Pelanggannya datang dari beragam kalangan. Mulai dari orang tua hingga yang muda-muda. Banyak di antara pelanggan lama, yang sering menikmati baceman kepala saat muda, lalu kembali lagi setelah lama meninggalkan Jogja.
“Sering ada yang datang dari Jakarta atau daerah lain, biasanya dulu mereka pelanggan sini, kalau sedang di Jogja ya mampir lagi,” ucapnya.
Momen paling ramai biasanya memang saat awal bulan. Di dekat tempat ini ada markas Batalyon Infanteri Mekanis 403. Sehingga biasanya, saat jadwal gajian, para anggota TNI ini berbondong-bondong menikmati baceman kepala kambing.
“Dulu Bondan Winarno juga pernah ke sini,” celetuknya.
Sujinten lalu tertawa melihat saya yang tiba-tiba antusias dan minta diceritakan saat almarhum Bondan Winarno datang. Sosok legendaris di dunia kuliner Indonesia itu pertama berkunjung pada 2006.
“Dulu datang bersama rombongan lima atau enam orang gitu, saya agak lupa,” katanya.

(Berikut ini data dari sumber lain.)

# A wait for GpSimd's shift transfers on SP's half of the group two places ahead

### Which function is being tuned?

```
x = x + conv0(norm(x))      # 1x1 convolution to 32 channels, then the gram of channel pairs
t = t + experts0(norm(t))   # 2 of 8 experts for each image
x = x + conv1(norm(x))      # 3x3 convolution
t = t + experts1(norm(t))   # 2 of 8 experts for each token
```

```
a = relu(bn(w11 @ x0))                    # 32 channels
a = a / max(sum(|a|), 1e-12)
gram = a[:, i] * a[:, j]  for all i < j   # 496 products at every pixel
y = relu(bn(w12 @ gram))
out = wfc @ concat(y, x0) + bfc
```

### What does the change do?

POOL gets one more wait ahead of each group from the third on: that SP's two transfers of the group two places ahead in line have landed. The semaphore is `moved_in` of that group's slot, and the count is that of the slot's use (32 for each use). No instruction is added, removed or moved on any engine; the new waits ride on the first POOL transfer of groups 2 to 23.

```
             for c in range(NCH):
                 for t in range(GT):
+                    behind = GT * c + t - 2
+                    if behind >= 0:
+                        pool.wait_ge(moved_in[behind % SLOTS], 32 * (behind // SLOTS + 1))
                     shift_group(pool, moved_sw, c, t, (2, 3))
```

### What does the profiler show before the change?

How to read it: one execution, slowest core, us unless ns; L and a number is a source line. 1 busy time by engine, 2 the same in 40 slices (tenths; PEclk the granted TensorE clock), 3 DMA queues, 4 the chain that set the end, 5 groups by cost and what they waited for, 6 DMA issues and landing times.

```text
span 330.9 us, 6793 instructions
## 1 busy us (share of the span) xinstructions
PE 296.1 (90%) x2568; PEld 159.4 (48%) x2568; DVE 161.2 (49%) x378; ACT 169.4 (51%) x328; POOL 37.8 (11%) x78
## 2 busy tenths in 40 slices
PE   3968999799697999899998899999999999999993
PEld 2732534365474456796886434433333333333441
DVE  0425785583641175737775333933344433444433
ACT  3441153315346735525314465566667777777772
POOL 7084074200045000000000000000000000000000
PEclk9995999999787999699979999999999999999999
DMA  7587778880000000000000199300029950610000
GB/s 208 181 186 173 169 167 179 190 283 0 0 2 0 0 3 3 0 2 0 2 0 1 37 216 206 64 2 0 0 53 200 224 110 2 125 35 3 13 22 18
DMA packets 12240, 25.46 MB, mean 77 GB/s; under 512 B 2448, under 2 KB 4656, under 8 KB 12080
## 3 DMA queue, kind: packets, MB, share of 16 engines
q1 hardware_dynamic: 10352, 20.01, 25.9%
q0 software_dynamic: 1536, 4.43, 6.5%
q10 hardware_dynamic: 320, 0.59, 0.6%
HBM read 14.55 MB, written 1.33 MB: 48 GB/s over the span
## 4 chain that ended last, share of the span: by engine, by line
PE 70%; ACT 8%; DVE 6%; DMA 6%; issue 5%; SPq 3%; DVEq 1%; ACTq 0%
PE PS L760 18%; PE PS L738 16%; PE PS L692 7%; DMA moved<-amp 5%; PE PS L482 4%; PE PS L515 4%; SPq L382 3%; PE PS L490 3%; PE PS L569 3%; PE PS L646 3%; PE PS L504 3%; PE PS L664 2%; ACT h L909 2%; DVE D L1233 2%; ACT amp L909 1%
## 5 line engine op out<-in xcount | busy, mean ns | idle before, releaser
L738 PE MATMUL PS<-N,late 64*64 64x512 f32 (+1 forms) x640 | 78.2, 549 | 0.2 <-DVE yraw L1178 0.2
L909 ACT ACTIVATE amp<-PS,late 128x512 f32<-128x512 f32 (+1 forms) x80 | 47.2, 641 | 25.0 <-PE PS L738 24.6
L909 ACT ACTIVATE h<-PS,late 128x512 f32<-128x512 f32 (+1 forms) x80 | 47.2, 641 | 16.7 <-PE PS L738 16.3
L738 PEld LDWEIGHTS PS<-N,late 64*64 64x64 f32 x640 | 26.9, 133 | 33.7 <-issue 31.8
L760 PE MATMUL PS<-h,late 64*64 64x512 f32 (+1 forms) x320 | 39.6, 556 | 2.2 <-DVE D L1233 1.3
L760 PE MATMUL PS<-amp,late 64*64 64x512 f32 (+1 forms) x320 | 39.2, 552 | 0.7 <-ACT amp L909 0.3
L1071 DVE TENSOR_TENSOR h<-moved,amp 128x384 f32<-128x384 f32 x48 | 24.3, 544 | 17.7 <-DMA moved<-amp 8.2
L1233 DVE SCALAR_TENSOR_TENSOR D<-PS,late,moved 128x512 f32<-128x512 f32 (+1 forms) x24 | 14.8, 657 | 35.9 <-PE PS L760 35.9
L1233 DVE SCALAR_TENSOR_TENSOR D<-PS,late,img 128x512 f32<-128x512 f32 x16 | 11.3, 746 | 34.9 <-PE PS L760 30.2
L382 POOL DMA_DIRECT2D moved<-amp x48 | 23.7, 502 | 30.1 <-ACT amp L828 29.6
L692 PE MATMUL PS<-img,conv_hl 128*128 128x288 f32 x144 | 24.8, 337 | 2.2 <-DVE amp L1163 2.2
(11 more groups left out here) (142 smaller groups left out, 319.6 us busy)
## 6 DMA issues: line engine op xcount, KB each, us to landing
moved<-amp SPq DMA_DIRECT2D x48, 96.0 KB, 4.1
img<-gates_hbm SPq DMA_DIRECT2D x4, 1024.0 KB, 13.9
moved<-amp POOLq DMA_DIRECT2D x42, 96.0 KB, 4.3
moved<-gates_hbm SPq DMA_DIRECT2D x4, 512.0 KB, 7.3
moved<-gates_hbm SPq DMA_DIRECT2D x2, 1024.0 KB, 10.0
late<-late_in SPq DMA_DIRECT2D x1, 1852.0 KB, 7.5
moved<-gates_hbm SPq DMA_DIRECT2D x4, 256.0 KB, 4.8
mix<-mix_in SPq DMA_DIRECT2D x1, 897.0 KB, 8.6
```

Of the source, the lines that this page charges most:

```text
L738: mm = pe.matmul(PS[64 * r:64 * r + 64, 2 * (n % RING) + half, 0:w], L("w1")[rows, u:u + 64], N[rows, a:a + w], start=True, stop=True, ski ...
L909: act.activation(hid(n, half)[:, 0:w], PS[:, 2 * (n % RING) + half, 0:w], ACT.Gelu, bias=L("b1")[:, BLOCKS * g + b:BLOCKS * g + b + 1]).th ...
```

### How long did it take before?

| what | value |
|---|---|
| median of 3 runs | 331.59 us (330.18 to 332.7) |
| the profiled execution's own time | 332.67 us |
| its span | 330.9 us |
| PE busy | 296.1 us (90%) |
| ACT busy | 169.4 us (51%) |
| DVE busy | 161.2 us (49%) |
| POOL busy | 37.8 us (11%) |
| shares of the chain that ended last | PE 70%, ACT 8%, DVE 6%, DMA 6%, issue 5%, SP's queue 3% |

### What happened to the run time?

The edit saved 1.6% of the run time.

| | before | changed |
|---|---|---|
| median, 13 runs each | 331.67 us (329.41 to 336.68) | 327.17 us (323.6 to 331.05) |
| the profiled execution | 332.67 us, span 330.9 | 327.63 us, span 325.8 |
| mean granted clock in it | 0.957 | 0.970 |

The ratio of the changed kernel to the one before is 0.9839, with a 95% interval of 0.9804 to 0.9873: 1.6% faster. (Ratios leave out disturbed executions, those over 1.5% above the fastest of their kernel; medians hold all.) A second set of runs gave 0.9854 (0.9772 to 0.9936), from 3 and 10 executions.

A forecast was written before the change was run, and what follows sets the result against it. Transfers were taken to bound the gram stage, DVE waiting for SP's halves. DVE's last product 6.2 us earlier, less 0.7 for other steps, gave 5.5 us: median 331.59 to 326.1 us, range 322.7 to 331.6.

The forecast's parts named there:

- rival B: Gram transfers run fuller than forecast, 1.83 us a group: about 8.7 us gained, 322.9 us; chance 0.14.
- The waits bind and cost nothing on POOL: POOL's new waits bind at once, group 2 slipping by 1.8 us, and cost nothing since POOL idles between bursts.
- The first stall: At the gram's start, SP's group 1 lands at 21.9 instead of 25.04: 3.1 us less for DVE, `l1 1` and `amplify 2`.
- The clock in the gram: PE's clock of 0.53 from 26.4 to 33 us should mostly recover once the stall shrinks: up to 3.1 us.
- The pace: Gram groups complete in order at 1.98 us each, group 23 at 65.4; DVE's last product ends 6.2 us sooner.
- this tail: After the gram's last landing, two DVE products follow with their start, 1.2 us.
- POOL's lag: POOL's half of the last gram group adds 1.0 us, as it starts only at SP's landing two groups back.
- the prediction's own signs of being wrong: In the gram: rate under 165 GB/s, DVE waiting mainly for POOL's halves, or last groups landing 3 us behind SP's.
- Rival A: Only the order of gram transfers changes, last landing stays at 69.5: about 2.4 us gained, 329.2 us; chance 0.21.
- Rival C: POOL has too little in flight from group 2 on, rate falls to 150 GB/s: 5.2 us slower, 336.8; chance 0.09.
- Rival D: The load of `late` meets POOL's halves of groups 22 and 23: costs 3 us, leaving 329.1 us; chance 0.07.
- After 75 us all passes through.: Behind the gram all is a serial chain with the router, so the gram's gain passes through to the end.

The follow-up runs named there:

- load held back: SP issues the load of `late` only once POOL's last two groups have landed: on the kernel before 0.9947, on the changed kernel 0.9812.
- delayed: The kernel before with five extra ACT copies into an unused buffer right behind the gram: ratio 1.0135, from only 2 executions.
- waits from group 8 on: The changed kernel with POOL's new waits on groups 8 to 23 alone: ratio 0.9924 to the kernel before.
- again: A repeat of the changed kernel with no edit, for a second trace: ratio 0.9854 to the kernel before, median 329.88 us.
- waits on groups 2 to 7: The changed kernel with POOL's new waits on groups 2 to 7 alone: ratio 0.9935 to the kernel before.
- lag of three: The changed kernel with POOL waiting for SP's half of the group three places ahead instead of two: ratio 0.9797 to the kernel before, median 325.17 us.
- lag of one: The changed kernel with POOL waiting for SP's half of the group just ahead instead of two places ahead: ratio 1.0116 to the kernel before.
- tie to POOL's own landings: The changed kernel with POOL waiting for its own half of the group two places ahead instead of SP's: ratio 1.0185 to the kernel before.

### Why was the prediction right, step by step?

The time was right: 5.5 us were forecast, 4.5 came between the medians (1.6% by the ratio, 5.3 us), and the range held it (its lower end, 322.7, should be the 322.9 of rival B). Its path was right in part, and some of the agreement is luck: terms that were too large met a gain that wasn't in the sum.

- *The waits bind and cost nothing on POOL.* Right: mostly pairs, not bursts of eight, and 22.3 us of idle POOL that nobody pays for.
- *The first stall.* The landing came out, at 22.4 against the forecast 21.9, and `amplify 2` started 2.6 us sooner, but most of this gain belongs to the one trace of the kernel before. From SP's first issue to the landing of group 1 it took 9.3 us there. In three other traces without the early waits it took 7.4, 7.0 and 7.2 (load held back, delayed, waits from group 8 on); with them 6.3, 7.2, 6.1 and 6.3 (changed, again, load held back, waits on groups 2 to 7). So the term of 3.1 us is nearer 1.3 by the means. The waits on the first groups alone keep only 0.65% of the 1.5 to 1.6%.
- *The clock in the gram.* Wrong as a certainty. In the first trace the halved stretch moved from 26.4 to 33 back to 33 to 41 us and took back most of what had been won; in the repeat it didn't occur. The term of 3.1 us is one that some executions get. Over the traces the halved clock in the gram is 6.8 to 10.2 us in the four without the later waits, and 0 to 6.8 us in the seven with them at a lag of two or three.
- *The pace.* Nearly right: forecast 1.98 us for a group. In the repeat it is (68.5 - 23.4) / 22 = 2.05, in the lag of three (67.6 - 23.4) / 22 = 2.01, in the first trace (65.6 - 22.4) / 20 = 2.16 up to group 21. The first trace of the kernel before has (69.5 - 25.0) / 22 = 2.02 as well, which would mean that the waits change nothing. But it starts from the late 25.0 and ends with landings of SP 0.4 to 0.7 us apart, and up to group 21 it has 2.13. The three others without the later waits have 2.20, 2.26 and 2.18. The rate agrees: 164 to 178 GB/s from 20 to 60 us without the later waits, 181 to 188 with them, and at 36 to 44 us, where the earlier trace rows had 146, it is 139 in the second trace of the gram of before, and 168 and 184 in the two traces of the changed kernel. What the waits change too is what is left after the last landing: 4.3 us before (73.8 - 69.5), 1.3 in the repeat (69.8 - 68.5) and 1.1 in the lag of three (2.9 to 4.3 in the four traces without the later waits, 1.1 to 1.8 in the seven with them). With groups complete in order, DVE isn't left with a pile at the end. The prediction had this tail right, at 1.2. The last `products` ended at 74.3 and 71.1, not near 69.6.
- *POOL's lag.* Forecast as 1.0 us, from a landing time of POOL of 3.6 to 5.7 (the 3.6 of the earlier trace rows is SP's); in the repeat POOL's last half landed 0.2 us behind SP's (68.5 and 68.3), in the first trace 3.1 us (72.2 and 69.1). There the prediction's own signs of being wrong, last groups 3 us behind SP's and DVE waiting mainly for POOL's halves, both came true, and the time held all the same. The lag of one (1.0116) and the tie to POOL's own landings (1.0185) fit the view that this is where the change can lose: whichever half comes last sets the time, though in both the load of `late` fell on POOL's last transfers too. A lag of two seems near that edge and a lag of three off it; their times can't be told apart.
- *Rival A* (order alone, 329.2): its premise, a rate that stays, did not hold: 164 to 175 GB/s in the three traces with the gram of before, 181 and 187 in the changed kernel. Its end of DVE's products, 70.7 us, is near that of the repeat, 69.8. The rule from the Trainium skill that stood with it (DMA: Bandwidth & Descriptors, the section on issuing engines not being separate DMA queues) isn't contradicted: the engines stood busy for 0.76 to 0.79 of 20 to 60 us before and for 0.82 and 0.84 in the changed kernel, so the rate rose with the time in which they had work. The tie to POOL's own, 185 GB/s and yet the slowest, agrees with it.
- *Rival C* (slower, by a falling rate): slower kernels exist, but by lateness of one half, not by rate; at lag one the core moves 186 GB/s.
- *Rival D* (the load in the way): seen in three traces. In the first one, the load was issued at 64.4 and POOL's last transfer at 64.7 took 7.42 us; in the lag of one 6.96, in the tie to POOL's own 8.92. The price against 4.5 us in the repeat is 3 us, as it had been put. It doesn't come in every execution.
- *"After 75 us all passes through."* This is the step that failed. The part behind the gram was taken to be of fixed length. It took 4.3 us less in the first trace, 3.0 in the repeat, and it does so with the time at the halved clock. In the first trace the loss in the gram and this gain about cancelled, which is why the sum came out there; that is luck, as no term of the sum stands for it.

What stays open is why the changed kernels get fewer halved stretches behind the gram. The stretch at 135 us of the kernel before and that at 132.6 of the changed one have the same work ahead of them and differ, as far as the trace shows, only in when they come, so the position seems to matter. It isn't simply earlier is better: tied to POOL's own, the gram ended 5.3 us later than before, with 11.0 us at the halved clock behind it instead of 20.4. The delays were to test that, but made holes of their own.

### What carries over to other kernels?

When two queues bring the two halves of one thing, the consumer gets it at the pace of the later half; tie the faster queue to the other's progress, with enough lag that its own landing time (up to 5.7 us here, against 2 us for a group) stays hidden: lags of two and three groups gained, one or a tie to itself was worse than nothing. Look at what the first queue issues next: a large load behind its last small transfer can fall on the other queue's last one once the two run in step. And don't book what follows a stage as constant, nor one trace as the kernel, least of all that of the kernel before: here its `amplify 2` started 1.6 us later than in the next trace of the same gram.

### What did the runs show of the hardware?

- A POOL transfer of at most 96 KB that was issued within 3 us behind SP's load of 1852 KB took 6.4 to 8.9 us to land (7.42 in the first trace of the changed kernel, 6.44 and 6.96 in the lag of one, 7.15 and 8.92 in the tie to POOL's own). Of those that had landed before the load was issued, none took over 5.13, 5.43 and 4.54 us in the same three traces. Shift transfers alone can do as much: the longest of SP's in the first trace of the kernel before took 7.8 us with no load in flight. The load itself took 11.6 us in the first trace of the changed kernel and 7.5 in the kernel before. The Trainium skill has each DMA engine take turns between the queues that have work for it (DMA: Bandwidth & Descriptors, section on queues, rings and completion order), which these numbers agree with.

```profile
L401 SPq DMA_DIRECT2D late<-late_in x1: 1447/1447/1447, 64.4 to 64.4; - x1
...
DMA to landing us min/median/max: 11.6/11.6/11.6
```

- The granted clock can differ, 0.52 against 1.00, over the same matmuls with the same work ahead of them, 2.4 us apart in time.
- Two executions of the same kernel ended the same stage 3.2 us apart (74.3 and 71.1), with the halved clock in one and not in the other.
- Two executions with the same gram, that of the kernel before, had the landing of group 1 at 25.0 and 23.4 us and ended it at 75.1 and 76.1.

Setelahnya, Bondan sempat datang kembali. Merindukan masakan di sini. Sujinten mengaku lupa dengan perbincangan yang terjadi di antara mereka. Tapi ia ingat satu kata yang Bondan katakan, “Beliau bilang maknyuss,” ujar Sujinten.

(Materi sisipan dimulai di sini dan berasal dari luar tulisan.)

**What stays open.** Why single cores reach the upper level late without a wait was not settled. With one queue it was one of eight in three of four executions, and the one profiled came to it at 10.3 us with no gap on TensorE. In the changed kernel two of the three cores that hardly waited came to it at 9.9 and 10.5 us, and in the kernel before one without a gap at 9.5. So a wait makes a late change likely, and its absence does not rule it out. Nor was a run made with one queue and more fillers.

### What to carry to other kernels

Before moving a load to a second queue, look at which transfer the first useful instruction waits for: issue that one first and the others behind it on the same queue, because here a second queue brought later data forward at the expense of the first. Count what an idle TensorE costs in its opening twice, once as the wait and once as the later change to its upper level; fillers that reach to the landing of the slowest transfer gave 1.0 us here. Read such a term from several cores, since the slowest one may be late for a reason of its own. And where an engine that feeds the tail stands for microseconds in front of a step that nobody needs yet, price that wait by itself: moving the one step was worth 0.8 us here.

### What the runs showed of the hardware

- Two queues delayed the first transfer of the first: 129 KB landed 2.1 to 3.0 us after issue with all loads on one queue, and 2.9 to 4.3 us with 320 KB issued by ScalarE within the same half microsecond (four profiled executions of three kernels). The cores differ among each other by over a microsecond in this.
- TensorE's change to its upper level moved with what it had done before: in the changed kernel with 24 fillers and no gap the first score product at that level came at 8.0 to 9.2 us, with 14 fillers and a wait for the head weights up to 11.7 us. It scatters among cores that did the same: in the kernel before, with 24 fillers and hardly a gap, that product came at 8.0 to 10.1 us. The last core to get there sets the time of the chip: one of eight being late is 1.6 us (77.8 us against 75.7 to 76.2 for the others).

Di tengah perbincangan kami, Wahyuni tiba-tiba menghampiri dan bertanya, “Mau pedas banget atau sedang saja?”
Aslinya, saya penikmat makanan pedas. Tapi berhubung masih pagi dan perut kosong, kali ini saya minta yang sedang saja.
Tak berselang lama, pesanan pun datang. Saya lumat perlahan. Ternyata, makan lidah kambing untuk sarapan tidak semenakutkan yang saya bayangkan sebelumnya. Sambalnya memang terasa manis. Terasa lebih sempurna kalau minta dibuat lebih pedas.

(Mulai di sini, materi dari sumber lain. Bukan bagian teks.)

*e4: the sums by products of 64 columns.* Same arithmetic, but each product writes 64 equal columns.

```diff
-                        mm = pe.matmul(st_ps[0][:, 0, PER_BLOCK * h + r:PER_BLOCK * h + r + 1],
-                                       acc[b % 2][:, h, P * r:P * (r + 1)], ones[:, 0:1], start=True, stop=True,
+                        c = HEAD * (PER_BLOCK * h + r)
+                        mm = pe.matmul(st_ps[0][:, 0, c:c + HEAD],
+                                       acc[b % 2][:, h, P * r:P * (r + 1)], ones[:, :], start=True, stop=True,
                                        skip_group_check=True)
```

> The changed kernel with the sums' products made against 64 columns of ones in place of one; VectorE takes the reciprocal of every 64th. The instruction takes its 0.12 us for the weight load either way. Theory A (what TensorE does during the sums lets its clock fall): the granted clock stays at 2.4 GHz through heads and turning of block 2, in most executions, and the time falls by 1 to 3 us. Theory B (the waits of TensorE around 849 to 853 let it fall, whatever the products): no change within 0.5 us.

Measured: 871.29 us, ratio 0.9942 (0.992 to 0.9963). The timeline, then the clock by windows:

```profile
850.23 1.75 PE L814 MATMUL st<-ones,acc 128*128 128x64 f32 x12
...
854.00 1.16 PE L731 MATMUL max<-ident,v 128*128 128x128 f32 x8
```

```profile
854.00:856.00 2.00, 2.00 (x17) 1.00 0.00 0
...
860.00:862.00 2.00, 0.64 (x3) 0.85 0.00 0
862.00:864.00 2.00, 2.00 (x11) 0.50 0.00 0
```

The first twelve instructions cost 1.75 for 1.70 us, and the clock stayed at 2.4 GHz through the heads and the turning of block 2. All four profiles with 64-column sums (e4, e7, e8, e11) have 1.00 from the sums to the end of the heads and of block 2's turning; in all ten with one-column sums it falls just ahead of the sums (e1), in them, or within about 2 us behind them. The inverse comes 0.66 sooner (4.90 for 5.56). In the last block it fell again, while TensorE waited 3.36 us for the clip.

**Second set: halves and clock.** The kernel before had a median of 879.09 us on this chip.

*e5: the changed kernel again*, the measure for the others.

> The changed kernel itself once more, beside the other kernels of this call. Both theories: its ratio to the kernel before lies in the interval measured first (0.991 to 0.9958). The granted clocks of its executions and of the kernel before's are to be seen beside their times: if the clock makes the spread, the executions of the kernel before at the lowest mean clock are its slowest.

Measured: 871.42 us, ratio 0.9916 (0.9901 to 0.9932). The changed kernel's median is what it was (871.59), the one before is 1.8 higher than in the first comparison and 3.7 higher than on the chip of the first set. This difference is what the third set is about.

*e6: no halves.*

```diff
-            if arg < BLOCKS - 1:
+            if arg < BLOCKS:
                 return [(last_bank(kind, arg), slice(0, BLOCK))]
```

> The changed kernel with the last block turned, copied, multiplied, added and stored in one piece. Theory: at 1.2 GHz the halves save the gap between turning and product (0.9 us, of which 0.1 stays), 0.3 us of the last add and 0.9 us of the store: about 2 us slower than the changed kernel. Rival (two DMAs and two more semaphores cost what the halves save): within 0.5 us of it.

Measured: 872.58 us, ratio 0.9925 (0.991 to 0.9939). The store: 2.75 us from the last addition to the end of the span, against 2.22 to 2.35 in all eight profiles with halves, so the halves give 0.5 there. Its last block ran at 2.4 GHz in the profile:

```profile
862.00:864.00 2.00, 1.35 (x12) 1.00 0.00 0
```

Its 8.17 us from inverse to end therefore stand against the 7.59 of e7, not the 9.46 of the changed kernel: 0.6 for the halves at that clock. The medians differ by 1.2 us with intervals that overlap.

Saya mengacungkan jempol ke Sujinten di belakang setelah seporsi lidah hampir tandas.
“Enak, Bu.”
“Sudah dibilang, kalau doyan, kepala kambing itu enak dimakan kapan saja, termasuk sarapan,” jawabnya tertawa.
Mengolah kepala kambing memang butuh ketelatenan dan pengalaman. Di tangan orang yang salah, mungkin akan menyisakan aroma kambing yang menyengat.
Tak heran kalau tak banyak tempat lain di Jogja yang menjajakan baceman kepala kambing. Tempat ini, bahkan bisa dibilang satu-satunya. Sehingga rasanya, perlu lah, kalian mampir sesekali. Sayang rasanya hidup tanpa mencicipi kepala kambing ini.